1. QUANTO MI COSTI

    di , il 5/12/2004 00:00

    Stimolata da una polemica letta su un altro forum (quanto costa viaggiare coi figli) e dalle quotidiane osservazioni e lamentele comuni che con gli Euro non si vive più... Mi domando: quanto ci costa viaggiare? Quanto dei nostri stipendi possiamo oggi destinare ai viaggi ? Come vi regolate voi? C'è chi farebbe sacrifici assurdi pur di permettersi il viaggio dei sogni, chi può permettersi molto di meno e sceglie una vacanza al risparmio, chi continua a viaggiare indisturbato perchè può. Quanto conta per voi e quanti sacrifici siete disposti a fare, per un viaggio, una vacanza o semplicemente per qualche giorno di ferie?! Fiore

  2. Turista Anonimo
    , 6/2/2005 00:00
    un pacchetto di sigarette costa 3,70 con una media di una stecca la settimana, 10 pacchetti, sono circa 2000 euro/anno
  3. Turista Anonimo
    , 28/1/2005 00:00
    Per il mio modesto parere viaggiare con i figli costa e non poco. Io anche ho un'attività per conto mio ma con l'euro è diventato impossibile almeno per quanto mi riguarda! I figli costano, l'abbigliamento, le scarpe, la scuola insomma sono una spesa continua specie nella crescita: non fai tempo a comprarle qualcosa che 2 mesi dopo già non va più!E per quanto riguarda i viaggi be se ci sono delle mamme in ascolto lo sanno, ci sono si dei t.o che ti vengono incontro ma se ne hai 2 come me uno paga comunque anche se qualcosina di meno, ma se fai un pò di sacrifici viaggi lo stesso forse anzichè 2 viaggi all'anno uno solo. Noi viaggiamo d'inverno perchè il mio lavoro mi permette solo così e all'ora visito le mete calde, i caraibi e inerenti, e cerco dei t.o che mi offrono un bimbo gratis ma più andiamo avanti e più resta difficile. Le offerte tendono a diminuire e poi c'è la scuola .....comunque finchè si può cerco di godermelo.
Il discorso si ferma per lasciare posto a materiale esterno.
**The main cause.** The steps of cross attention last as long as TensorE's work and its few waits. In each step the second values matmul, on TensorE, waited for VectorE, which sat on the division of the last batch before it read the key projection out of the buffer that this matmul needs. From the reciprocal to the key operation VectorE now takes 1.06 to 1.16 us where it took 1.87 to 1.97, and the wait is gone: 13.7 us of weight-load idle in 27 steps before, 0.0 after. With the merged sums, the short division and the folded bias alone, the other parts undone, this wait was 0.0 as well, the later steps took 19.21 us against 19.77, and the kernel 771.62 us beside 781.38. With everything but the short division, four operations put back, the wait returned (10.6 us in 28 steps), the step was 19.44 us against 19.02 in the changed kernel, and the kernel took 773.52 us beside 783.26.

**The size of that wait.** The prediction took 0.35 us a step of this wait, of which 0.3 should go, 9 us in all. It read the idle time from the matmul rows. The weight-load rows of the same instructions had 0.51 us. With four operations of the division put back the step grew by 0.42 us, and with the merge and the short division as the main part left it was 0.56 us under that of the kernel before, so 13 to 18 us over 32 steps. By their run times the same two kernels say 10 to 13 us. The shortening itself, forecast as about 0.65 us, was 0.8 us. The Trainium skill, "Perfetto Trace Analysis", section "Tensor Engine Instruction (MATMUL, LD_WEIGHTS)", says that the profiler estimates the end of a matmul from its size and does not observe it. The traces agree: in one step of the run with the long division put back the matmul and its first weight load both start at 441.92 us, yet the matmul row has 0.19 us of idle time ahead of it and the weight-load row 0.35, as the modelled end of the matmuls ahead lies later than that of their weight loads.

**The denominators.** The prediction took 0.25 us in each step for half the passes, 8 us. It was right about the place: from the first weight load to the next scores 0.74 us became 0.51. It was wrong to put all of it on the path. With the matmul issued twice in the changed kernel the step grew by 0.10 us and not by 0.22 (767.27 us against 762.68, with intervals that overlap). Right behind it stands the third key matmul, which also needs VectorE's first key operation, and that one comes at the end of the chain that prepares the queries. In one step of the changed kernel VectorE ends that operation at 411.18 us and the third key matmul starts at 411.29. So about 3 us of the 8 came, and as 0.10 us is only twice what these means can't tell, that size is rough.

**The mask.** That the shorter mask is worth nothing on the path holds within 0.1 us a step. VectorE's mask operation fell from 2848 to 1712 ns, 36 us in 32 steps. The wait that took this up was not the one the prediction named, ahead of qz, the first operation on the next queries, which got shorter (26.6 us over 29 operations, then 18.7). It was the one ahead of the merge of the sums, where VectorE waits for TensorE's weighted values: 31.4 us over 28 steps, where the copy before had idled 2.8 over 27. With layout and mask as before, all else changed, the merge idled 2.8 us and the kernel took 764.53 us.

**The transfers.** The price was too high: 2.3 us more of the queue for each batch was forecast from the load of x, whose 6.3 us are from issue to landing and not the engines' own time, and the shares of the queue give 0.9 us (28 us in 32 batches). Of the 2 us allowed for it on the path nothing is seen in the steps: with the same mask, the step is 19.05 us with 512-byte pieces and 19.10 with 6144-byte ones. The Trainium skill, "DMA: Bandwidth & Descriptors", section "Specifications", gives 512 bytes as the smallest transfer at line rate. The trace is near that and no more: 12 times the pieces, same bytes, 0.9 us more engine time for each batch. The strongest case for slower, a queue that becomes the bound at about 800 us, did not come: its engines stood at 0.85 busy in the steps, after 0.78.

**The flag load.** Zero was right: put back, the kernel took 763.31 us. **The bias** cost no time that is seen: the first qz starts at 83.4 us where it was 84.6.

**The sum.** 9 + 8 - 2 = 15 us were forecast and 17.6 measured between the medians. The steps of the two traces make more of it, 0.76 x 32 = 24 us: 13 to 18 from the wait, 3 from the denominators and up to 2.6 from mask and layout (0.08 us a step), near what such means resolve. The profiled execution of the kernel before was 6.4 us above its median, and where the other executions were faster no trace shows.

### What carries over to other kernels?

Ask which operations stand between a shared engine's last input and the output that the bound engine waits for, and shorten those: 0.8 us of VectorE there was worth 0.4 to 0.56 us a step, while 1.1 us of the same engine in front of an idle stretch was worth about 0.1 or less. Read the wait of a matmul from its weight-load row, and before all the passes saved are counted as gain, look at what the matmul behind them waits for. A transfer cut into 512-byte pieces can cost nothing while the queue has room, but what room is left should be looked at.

Saluti a tutti >Debora
  4. Turista Anonimo
    , 18/1/2005 00:00
    no comment.
    ignoranti e stereotipati
  5. Turista Anonimo
    , 18/1/2005 00:00
    Per Francesca
    Ah, che brutta cosa l'invidia... te la prendi con Elisabetta perchè sei uno dei pochi commercialisti che non è ancora riuscito a diventare ricco... prova a sbatterti un po' anche te e vedrai che ce la farai, invece che piangere miseria... o forse vuoi dirci che i commercialisti intesi come categoria lavorativa hanno stipendi da comuni impiegati o insegnanti?!?! cerchiamo di essere obiettivi... se c'è qualcuno che fa veramente tristezza, questa sei tu. Mi sta molto più simpatica elisabetta, che si gode i suoi meritati soldini, alla faccia di chi non si accontenta e si diverte a punzecchiare gli altri...
    P.S. Per la cronaca: sono una libera professionista, lavoro come una matta ma ammetto di guadagnare più della media degli impiegati che conosco... solo che non mi vergogno a dirlo!
  6. Turista Anonimo
    , 17/1/2005 00:00
    per elisabetta

    GIRO CON GENTE NORMALE, NON NOTAI DENTISTI O COMMERCIALISTI...
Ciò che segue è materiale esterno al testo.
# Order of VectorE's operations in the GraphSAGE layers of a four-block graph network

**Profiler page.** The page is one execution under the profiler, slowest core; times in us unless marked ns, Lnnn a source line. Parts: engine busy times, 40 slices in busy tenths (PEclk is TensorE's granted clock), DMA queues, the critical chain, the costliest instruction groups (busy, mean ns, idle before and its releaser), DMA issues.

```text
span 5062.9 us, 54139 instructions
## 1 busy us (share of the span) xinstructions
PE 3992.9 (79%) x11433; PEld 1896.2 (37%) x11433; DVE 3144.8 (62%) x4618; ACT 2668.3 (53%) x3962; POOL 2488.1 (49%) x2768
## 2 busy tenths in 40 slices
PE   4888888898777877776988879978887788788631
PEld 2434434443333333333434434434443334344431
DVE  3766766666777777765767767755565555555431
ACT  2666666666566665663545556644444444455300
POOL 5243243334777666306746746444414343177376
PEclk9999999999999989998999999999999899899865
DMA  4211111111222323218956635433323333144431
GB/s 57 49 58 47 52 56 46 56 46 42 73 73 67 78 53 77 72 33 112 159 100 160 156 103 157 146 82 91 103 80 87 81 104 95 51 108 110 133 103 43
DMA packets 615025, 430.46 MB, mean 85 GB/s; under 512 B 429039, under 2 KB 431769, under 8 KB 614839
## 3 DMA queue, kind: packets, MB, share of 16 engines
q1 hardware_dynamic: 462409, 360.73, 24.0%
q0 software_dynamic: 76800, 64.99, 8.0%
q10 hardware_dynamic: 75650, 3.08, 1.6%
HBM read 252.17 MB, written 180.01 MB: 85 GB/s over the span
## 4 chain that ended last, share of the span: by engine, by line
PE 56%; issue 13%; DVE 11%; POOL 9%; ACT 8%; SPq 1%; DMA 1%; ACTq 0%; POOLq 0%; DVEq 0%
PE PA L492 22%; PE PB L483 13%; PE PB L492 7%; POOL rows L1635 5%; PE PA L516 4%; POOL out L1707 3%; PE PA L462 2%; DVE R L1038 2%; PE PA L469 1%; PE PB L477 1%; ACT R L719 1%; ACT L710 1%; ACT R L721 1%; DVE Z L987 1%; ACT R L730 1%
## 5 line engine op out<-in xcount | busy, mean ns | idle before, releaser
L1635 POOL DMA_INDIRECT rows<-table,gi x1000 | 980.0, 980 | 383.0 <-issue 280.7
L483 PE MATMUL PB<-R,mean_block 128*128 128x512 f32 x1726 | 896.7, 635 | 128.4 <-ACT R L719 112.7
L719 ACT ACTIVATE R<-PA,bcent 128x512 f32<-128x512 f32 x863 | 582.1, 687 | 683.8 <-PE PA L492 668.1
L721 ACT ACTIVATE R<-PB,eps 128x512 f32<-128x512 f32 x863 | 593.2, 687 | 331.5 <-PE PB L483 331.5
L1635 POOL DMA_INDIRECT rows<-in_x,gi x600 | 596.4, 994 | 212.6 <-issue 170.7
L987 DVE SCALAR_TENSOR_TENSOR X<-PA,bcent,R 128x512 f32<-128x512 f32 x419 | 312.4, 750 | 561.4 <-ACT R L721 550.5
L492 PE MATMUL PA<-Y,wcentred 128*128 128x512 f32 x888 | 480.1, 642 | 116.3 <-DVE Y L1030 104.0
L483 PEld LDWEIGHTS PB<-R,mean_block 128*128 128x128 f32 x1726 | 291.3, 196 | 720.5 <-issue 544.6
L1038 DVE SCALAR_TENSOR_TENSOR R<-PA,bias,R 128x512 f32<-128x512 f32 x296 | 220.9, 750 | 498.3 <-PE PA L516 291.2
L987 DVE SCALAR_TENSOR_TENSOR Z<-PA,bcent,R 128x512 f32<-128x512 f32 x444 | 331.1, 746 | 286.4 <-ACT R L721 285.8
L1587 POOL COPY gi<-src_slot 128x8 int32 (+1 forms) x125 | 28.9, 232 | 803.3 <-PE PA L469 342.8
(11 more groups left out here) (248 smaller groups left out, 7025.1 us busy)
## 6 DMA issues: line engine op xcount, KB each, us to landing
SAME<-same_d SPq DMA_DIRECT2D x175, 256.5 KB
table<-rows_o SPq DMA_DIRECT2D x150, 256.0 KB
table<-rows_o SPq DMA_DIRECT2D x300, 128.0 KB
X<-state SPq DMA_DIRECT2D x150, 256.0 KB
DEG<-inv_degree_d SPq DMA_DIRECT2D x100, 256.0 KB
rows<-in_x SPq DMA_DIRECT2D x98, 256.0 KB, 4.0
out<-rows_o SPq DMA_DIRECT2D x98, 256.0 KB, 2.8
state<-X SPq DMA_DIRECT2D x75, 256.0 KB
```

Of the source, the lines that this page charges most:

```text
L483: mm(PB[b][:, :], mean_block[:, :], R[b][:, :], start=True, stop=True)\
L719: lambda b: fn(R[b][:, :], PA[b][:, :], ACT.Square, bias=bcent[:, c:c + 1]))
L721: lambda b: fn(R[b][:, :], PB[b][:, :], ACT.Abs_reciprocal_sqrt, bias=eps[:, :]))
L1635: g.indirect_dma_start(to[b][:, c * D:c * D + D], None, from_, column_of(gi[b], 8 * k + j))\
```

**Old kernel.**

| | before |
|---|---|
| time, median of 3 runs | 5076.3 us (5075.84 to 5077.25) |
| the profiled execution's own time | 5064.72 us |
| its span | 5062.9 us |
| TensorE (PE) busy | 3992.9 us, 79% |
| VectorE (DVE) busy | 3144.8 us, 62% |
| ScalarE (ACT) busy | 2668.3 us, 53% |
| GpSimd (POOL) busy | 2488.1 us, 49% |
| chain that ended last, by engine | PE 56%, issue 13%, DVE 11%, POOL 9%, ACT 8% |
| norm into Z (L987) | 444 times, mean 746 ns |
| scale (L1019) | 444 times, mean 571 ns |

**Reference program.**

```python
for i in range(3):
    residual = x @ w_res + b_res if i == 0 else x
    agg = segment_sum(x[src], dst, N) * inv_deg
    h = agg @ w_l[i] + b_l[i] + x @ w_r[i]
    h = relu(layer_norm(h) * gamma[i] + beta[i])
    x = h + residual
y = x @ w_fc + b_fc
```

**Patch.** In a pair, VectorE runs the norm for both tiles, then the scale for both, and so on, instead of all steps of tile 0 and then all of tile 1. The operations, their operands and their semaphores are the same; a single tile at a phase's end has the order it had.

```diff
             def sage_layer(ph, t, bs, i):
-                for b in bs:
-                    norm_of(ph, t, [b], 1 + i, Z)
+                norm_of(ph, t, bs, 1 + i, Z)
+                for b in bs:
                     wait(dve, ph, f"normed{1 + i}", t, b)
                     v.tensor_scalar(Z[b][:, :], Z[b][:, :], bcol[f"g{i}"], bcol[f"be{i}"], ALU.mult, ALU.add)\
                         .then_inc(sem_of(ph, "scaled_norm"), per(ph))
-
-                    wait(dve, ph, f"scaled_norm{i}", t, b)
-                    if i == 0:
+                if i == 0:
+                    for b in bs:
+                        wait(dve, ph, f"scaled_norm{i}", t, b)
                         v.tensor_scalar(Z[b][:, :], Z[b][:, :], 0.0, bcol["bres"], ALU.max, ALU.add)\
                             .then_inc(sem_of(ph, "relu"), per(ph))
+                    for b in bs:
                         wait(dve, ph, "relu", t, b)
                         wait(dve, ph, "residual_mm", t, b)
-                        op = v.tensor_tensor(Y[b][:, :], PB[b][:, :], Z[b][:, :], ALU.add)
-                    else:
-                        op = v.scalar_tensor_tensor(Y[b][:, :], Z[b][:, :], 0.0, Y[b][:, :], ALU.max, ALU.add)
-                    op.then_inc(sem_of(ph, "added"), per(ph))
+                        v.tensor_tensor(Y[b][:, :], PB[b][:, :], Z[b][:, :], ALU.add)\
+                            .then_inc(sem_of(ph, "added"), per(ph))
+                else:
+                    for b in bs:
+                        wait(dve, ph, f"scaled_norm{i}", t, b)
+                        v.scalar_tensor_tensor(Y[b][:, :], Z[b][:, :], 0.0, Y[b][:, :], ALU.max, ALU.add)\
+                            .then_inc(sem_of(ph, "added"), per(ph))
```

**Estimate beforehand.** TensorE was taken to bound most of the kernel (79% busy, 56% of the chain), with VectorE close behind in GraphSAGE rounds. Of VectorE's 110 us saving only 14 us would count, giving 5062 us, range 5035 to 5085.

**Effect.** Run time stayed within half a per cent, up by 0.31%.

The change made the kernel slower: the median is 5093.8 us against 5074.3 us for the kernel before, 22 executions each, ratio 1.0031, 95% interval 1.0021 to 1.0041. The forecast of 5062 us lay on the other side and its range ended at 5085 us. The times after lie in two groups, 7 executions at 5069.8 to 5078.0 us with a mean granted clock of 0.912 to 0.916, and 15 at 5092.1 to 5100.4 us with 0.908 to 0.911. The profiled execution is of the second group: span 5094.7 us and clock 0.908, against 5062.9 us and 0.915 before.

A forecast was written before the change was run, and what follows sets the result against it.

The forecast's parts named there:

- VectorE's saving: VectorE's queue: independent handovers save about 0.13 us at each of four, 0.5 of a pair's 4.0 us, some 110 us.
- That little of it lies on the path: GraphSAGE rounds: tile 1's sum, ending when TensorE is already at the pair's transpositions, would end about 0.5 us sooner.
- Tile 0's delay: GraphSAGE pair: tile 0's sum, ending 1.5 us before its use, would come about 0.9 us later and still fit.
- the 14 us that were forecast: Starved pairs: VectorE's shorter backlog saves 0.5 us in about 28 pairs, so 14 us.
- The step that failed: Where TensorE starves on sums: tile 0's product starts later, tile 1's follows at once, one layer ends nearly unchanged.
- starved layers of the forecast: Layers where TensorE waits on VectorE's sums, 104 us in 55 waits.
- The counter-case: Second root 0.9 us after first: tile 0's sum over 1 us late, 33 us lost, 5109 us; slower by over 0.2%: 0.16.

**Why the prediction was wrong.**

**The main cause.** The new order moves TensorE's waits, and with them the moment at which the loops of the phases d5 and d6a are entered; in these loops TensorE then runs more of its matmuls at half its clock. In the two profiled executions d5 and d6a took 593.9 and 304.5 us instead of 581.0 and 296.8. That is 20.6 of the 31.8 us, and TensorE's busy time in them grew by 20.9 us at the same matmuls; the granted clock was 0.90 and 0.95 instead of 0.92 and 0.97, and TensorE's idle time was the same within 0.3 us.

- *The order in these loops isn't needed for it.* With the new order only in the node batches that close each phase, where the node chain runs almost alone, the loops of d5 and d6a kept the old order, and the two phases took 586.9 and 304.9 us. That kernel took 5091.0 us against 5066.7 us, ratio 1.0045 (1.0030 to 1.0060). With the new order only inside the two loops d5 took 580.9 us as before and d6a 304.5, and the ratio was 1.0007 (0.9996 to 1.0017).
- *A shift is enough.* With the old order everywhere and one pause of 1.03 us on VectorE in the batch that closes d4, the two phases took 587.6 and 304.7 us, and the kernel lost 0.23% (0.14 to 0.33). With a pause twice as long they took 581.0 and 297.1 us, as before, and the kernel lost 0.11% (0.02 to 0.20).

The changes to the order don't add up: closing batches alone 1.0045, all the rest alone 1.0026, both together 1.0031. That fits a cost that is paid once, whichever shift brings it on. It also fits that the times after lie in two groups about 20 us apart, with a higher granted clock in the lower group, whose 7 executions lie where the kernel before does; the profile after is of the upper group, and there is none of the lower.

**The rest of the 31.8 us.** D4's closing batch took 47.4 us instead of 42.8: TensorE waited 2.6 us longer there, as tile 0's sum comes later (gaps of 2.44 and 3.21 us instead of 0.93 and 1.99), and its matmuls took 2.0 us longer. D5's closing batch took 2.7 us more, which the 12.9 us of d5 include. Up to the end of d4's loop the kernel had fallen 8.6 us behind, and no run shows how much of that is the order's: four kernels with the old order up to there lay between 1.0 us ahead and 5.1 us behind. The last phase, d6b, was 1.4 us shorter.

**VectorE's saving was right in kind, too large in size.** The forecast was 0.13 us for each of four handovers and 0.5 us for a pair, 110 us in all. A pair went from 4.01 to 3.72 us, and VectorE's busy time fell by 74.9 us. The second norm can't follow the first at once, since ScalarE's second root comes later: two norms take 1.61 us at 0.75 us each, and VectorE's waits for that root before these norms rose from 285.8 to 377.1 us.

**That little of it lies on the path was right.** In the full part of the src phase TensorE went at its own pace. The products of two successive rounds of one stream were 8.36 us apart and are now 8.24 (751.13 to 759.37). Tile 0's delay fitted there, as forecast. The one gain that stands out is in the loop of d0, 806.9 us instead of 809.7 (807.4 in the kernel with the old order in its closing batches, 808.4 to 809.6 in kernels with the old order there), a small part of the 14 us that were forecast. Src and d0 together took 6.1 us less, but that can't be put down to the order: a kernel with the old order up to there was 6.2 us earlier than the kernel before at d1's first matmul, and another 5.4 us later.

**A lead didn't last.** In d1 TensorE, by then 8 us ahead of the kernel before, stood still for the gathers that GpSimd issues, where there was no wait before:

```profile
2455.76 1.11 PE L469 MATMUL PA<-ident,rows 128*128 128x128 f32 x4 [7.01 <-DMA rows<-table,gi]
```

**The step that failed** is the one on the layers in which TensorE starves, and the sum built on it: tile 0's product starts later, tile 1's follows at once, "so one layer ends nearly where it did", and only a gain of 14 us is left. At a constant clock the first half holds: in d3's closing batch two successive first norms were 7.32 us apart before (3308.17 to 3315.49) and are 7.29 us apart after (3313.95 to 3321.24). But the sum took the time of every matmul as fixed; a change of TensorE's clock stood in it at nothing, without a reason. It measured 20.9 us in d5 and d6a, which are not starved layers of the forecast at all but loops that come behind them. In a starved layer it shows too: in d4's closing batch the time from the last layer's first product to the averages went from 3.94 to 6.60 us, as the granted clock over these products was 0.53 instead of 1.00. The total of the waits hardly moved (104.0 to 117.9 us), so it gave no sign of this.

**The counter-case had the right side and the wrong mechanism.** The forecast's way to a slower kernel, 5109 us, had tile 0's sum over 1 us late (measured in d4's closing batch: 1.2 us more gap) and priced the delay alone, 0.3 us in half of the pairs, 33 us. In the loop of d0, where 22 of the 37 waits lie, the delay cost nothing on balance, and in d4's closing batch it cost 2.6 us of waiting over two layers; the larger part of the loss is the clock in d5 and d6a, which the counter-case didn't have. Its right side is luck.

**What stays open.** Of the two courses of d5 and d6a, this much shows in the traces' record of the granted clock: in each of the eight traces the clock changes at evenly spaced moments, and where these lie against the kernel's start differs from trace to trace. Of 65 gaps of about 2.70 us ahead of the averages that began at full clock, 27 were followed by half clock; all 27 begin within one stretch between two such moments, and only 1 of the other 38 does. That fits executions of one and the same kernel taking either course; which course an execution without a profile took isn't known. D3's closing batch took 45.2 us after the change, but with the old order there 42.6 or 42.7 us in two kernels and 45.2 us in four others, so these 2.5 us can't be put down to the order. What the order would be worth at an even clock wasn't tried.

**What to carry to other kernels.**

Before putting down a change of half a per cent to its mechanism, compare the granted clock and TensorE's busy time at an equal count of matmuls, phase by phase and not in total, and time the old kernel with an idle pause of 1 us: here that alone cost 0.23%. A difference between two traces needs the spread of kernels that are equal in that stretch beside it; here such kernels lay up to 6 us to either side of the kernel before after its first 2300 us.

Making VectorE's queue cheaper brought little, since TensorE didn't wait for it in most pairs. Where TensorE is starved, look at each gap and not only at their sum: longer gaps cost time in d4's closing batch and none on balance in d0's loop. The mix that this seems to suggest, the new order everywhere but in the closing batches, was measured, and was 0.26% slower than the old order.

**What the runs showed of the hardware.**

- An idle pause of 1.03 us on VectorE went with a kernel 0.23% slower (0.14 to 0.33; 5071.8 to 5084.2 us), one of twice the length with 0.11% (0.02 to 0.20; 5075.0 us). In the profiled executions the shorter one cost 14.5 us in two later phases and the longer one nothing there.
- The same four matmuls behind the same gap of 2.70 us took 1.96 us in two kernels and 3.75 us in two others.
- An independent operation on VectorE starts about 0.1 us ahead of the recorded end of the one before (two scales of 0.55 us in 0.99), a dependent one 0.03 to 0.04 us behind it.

    ma quanto sei banale e scontata? Io sono commercialista, dal mio piccolo studio tiro fuori uno stipendio decente ma che non mi permette di fare la ricca.
    e mi sento una persona assolutamente normale, una persona che deve fare i conti con un affitto da pagare e con tutte le spese che abbiamo tutti.
    e che fa la formichina esattamente come gli altri per riuscire a fare qualche viaggio in più (magari anche solo un week end in più sulla neve, visto quello che costa uno skipass)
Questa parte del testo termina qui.